The search for a cure for HIV remains a priority within the scientific community. Key to a cure is an understanding of the mechanisms underlying the development of latent reservoirs. My ongoing K01 SERCA work has focused on defining the effect of activated platelets on the development of latent viral reservoirs, with an emphasis on the sanctuary organ of the brain, through work with in vitro systems and SIV-infected macaque models. My K01 SERCA data demonstrate that direct interactions with platelets affect monocytes and endothelium differently, and selective inhibition of platelet-monocyte aggreagates (PMAs) while preserving the presence of platelet-endothelial associations (PEAs) may be key to effectively controlling the development and reseeding of latent viral reservoirs. However, parsing apart the mechanisms that mediate these interactions has proven challenging with the tools currently in my arsenal.
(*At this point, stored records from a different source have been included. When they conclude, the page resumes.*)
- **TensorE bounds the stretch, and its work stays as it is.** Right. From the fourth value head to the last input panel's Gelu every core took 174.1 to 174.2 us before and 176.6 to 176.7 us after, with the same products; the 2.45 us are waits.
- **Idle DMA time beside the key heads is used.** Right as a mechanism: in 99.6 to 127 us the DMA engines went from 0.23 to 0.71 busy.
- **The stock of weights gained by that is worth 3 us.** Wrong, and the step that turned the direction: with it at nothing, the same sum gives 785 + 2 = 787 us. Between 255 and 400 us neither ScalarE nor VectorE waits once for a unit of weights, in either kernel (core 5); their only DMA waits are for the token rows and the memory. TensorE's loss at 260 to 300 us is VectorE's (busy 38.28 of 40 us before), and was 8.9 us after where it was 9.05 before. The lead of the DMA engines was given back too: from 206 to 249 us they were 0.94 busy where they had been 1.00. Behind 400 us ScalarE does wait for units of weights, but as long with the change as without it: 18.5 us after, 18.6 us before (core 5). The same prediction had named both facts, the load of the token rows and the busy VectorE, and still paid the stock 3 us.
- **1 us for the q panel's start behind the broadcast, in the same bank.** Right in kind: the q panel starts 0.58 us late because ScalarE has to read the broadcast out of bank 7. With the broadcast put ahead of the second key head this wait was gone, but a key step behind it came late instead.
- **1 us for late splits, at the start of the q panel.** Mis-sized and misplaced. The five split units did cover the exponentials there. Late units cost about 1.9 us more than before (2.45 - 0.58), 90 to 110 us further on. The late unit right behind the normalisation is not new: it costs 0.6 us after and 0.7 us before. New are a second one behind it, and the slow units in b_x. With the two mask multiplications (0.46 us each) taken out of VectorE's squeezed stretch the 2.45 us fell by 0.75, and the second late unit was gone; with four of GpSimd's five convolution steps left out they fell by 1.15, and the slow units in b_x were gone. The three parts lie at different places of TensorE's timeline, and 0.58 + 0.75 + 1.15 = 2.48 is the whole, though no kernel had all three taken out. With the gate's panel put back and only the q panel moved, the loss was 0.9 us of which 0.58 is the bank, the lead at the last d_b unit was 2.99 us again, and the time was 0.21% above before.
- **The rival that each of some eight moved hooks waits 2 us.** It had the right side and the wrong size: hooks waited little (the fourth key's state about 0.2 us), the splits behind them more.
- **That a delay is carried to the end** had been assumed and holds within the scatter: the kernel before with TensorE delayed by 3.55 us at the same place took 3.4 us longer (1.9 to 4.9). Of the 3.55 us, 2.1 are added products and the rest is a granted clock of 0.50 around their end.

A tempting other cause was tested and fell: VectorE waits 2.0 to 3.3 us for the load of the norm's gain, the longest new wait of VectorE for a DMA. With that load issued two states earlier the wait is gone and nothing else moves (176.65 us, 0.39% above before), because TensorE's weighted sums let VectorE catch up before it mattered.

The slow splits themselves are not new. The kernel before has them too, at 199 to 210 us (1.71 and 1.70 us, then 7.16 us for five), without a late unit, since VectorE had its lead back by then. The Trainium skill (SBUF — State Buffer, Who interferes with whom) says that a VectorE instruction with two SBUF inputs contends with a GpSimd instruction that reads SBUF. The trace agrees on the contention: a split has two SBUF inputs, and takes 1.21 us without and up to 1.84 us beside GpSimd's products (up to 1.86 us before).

To do so, I require an animal model in which 1) all components of the animal are of a common species origin, allowing for physiologically relevant interactions between platelets, monocytes, endothelium and other aspects of the immune system, 2) genetic modifications are feasible, thus allowing for the definition of mechanism through work with animals lacking components of the pathway of interest, and 3) the animal can be maintained under a variety of conditions, allowing for the study of environmental influences, such as microbiome, on the mechanisms of interest. The overarching goal of this R03 proposal is thus to work with the EcoHIV-infected mouse model in my lab to complement and build upon my ongoing K01-funded macaque and in vitro work. EcoHIV is a chimeric virus in which HIV-1 gp120 has been replaced with ecotropic murine leukemia virus gp80, conferring specific tropism for mouse cells. EcoHIV infection in immunocompetent mice mirrors many aspects of HIV pathogenesis, including, as I demonstrate in my preliminary data, the formation of PMAs. In my first aim, I propose to work with the EcoHIV-infected mouse to define how platelets interact with monocytes and endothelial cells in the context of HIV, and to determine how these interactions can be inhibited.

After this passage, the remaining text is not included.